Running this script gives:

[
    (<frame object at 0x1042a9c20>, ...)  # output truncated
]
[
    (<frame object at 0x7fa702d2a000>, ...),
    (<frame object at 0x1042a9c20>, ...)
]

We can see that when inspect.stack() is called the first time, a single frame is on the stack. When it is called again, there are two.

Frames take up memory, and a Python process is allocated a limited amount of memory. If a stack contains too many frames, the process can run out of memory, or the stack may expand into memory not allocated to its process, causing a stack overflow. To stop this from happening, the interpreter sets a maximum recursion limit, which can be found with sys.getrecursionlimit(). On my computer, this limit is set to 1000 ¹.

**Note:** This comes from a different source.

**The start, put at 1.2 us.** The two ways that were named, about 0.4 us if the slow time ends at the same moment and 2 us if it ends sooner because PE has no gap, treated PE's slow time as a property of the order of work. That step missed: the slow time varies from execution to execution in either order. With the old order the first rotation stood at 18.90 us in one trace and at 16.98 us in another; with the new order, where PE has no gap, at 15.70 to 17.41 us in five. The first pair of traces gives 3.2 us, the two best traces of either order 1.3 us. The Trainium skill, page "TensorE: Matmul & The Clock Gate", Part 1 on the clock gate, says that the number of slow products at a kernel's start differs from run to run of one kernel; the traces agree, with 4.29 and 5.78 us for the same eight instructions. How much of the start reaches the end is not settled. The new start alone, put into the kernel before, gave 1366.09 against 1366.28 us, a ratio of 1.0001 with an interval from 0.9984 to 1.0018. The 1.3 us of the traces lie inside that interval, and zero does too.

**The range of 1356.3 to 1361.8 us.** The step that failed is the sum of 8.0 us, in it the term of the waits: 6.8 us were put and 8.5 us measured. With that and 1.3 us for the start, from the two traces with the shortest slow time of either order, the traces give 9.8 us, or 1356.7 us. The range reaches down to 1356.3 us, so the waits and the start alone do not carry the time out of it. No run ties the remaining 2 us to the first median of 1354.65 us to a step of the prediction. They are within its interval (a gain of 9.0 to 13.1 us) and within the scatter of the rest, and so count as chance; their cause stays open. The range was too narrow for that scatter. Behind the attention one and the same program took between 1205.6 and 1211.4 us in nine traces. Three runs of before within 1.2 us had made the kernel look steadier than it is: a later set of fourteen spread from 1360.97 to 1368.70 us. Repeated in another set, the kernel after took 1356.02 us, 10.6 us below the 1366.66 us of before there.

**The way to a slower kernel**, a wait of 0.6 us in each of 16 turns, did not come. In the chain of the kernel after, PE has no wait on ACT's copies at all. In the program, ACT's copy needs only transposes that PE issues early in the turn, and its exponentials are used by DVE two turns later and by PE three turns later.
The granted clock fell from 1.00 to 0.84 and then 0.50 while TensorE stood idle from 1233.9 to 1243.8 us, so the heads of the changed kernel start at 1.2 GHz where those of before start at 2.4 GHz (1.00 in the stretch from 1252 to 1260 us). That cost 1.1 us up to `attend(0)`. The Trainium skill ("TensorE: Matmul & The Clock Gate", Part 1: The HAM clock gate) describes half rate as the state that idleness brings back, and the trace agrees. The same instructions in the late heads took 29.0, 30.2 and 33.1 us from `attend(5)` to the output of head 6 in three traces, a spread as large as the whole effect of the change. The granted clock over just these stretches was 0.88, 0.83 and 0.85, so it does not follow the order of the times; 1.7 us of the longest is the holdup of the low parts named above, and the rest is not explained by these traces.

For each call to factorial(), a new frame is added to the stack. If too many frames are added, we'll excede the maximum recursion limit and the interpreter will throw an exception:

>>> factorial(999)
4023872600770937735437024339230039...
>>> factorial(1000)
RuntimeError: maximum recursion depth exceeded

Recursion in imperative languages can be memory intensive, due to the frame overhead. Compare it to a function which finds a factorial iteratively:

>>> def factorial_iter(n):
        total = 1
        for i in range(1, n + 1):
            total *= i
        return total
>>> factorial(1000)
40238726007709377354370243392300398...
>>> factorial(10000)
28462596809170545189064132121198688...

This function only uses a single frame, and can easily handle values of n ten times larger than the largest value handled by our recursive version.

Iterative recursion

Consider what happens when the interpreter executes factorial(4).

factorial(4)
4 * factorial(3)
4 * 3 * factorial(2)
4 * 3 * 2 * factorial(1)
4 * 3 * 2 * 1
24

We see that a chain of deferred operations builds up. The total isn't calculated until the base case of n = 1 is hit. The interpreter must keep track of operations which must be performed later.

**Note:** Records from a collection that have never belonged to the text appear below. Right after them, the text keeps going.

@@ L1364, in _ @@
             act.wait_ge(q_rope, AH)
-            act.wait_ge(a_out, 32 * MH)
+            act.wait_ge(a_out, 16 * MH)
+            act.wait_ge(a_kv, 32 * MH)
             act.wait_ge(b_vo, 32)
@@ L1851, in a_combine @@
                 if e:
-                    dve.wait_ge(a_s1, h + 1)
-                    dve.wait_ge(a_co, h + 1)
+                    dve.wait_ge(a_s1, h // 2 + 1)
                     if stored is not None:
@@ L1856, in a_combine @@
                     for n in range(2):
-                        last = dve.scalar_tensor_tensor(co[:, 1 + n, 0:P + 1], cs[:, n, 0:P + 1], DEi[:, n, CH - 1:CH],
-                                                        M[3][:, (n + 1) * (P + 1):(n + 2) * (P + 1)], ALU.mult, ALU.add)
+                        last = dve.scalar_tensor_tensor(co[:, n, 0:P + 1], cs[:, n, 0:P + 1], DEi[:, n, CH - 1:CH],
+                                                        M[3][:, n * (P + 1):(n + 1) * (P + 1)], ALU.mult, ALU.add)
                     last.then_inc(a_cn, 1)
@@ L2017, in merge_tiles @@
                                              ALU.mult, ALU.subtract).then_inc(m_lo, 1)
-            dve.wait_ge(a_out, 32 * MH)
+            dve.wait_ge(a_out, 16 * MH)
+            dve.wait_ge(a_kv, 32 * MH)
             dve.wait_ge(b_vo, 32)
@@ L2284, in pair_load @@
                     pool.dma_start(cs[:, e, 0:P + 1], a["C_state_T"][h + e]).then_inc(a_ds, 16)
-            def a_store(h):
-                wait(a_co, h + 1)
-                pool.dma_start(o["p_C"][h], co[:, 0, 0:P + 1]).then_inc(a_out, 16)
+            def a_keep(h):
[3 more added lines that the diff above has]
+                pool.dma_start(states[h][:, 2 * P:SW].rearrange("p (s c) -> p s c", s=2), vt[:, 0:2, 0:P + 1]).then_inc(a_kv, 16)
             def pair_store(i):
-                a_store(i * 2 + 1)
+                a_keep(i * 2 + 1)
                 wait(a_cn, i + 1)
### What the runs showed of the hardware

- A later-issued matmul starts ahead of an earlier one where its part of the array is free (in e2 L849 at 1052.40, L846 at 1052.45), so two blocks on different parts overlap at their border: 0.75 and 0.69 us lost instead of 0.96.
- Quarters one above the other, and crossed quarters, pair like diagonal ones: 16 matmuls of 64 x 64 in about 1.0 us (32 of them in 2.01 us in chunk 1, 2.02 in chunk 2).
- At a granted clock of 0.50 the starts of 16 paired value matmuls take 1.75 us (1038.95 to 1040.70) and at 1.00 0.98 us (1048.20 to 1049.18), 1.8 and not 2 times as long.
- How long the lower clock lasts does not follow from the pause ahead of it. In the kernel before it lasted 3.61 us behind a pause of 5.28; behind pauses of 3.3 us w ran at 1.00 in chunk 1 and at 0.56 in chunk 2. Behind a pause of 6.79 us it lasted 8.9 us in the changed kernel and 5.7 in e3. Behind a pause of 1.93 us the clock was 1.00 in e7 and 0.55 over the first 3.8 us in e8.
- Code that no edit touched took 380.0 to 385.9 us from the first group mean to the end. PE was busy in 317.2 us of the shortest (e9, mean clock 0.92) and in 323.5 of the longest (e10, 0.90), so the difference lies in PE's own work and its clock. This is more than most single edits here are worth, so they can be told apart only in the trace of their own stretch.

If we reformulate the factorial function:

>>> def factorial_new(n, total):
        if n == 1:
            return total
        else:
            return factorial_new(n - 1, n * total)
>>> factorial(4, 1)  # initial total = 1

And reconsider what the interpreter does:

factorial_new(4, 1)
factorial_new(3, 4)
factorial_new(2, 12)
factorial_new(1, 24)
24

We see a flat sequence of calls to factorial(). The state is stored in the variable total, not by the interpreter.

Tail recursion

In tail-recursive languages, recursive procedures defined in the second way are interpreted as iterative processes, and do not exhibit the downsides of recursive processes. You get the performance benefits of an iterative process, with the elegance of a recursive procedure. The interpreter works out that no more work needs to be done on the stack frame, and throws it away.

Unfortunately, Python is not a tail-recursive language, so factorial_new(1000) still throws RuntimeError: maximum recursion depth exceeded.

For more information, I recommend section 1.2.1 of SICP.

The maximum recursion limit can be set in Python with sys.setrecursionlimit() but it's generally not advised. Functions which recurse that far down should probably be rewritten to use an iterative process.

↩︎